School’s back after the long summer break so here are some top-class photos to get you in the mood for all things education. Some of the vintage snaps are from the 1920s while others, such as a historic photo of the Love Lane School in Rayleigh are from even earlier.
Among the images is a rarely seen photo of the old St John’s College in Southend, which like many historic buildings, is long gone.
Another interesting image is from what is believed to be the first proper school room in Rayleigh, at the Holy Trinity Church. In 1792 the Rev. Moor, the Curate of Holy Trinity, loaned the Churchwardens the sum of £75 (£4,000 today) to build a new schoolroom for the use of the Parish. In 1863 the building was demolished and rebuilt and became the National School. The Rayleigh Town Museum has plenty of old school photos if you want to see more (rayleightownmuseum.co.uk).
Meanwhile, forget the 3Rs, in January of 1935, St John’s School in Moulsham, Chelmsford was dealing with a fourth R – rats! The school had become infested by the vermin to the extent the rodents were destroying classrooms. Things got so bad that special precautions are being taken to guard the children’s exercise books and reading books. Children have been told to take care not to leave any eatables in their desks. A professional rat-catcher had to be employed.
It’s no secret that corporal punishment was once the norm. Horrible headmaster William Lucus, who was in charge of Southchurch Hall School in Southend, was not shy in using his cane. In the spring of 1920, Lucas was summoned to court for an alleged assault upon a 10-year-old boy named Herbert West.
The boy’s mother Cissie West, aged 42, of Chinchilla Road Southchurch, brought the case after she noticed painful marks on her son’s legs. The mother then took her son to a police constable who also saw the marks. The court heard how the boy had been seen by Mr Lucas ‘playing around with a comic’ with another pupil whilst in school. The headmaster took West upstairs to his office and “struck him four times on the legs and elsewhere”. Each of the blows left a mark for days.
After a lot of debate and hearing statements from witnesses, however, the court found that the headmaster had not used excessive punishment and the mother’s charges against him were dismissed. The acquittal did not go down well with the boy’s father, a seaman, who yelled at the bench: “Then your Worship I shall punish him as he punished my boy!” He called the headmaster a vicious man and promised to mete out his own justice.
Messing around in the playground could once prove deadly for pupils. In November of 1892 young student Arthur Smith of Strood Cottage, West Mersea, died after a fellow schoolboy kicked him in the leg. Both lads were just nine years old and were known to get into petty quarrels but on this one-day Smith was left with a huge bruise on his knee. In the days and weeks that followed the bruise got bigger, his leg swelled up until the little lad could no longer get out of bed. He eventually died of blood poisoning, brought about by the kick which caused acute necrosis to the bone of the left leg under the knee.
Health and safety regulations have thankfully improved in schools, but it wasn’t always so. In 1895 a poor little girl named Vera Turp was burned to death at her school - the Quarry Hill Board School in Grays, Thurrock- after arriving early so that she could warm herself up because her home was so cold.

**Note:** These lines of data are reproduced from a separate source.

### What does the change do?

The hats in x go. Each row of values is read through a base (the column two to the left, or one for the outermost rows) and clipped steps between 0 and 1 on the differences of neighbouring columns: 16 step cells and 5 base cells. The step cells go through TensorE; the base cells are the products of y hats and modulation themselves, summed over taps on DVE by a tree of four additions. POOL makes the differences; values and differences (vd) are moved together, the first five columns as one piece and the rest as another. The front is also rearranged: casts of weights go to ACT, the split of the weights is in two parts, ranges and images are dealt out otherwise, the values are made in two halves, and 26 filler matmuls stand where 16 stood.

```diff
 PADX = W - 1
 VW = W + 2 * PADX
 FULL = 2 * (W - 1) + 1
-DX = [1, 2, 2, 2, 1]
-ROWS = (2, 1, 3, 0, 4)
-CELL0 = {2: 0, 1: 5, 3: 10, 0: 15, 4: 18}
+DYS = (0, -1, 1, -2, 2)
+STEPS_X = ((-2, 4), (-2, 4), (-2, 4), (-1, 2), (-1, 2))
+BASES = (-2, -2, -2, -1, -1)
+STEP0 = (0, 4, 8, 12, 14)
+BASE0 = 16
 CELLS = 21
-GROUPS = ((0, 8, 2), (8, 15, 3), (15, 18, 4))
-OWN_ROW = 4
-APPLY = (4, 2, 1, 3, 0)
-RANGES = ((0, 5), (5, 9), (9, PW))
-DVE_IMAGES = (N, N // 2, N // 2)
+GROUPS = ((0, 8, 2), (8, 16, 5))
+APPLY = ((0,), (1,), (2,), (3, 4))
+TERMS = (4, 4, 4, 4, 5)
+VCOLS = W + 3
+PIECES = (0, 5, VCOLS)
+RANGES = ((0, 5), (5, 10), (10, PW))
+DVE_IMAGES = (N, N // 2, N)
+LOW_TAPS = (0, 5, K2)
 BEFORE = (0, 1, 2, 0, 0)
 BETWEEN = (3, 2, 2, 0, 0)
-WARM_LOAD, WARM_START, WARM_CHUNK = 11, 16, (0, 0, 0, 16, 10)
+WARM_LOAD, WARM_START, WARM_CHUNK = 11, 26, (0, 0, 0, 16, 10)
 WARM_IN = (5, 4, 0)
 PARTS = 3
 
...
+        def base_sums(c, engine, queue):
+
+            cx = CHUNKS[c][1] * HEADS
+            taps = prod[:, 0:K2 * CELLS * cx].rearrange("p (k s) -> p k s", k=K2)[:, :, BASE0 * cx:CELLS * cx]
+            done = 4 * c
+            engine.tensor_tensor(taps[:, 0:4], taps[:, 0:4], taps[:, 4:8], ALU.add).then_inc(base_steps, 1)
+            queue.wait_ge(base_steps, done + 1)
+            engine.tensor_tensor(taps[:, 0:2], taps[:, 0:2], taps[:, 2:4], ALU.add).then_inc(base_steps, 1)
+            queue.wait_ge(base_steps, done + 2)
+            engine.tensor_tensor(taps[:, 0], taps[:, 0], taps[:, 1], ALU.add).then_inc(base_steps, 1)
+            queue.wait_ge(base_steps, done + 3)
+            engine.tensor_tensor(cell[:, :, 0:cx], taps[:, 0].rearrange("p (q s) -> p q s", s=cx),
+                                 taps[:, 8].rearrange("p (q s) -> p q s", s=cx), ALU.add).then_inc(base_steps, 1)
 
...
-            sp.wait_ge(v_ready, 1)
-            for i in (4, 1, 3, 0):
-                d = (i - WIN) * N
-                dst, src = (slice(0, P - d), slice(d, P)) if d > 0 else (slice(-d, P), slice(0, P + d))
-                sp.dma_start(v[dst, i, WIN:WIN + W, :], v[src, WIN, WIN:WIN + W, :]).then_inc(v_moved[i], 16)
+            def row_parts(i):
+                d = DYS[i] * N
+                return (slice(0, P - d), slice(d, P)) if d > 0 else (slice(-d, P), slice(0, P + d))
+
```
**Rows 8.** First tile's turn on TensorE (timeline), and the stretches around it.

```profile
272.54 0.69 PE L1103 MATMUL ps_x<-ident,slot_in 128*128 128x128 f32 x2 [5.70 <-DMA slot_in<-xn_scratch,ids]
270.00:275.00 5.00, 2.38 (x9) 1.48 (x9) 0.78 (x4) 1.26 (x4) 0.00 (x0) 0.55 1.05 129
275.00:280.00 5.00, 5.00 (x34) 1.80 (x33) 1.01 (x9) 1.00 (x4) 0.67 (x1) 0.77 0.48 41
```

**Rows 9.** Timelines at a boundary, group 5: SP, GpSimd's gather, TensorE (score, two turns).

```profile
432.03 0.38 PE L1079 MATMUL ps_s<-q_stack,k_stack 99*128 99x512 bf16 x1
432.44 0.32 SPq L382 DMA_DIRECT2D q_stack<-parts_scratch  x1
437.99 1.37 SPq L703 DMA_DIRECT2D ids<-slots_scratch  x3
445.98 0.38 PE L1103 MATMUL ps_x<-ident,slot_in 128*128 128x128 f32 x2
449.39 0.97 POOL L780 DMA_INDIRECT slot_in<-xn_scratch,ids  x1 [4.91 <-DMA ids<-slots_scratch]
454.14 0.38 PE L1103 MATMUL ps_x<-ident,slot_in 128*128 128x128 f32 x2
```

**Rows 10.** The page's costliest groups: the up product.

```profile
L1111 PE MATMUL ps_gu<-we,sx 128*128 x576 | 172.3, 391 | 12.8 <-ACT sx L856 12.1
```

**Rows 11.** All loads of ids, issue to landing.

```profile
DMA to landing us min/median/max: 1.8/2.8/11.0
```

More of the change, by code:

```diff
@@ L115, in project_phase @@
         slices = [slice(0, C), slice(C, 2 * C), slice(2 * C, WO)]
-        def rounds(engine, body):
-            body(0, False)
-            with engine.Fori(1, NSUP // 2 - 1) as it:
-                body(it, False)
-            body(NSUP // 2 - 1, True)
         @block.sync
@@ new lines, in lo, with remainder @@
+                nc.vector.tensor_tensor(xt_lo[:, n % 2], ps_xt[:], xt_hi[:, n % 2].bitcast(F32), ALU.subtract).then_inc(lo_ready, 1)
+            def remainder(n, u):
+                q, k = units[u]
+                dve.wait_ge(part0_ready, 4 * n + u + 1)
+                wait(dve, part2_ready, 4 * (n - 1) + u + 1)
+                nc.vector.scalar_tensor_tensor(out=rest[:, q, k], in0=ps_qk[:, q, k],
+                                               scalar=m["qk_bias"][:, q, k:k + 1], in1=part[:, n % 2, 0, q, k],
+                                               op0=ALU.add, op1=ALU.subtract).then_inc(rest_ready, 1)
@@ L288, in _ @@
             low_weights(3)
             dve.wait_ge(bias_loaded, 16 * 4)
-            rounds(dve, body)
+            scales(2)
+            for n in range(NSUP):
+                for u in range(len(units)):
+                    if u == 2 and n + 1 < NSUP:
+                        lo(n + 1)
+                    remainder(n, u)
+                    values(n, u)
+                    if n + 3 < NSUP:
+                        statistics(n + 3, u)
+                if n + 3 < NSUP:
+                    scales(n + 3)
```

The five-year-old entered her classroom along with another girl, Alice Watts, but about 10 minutes later she was found by the schoolmistress lying near the door of the classroom. Her body was so ravaged by her burning clothes - which were still in flames – that she died within minutes. Ada White, a fellow pupil at the school, said she saw Vera standing in front of the fire warming her hands, when she fell forward into the fire, and her pinafore caught alight. Upon discovering the horror, Miss Louisa Patterson, the schoolmistress, threw her woollen shawl around the child and extinguished some of the flames and a doctor was called. But it was too late for little Vera.
It's not all doom and gloom, however, as we have some lovely photos from school events across Essex for you to peruse, including a careers evening at a school in the 1960s and even a visit by pop stars East 17 visiting a school in Rayleigh in 1993 as well as some snaps of some of the educators who have really made a difference to Essex education over the years.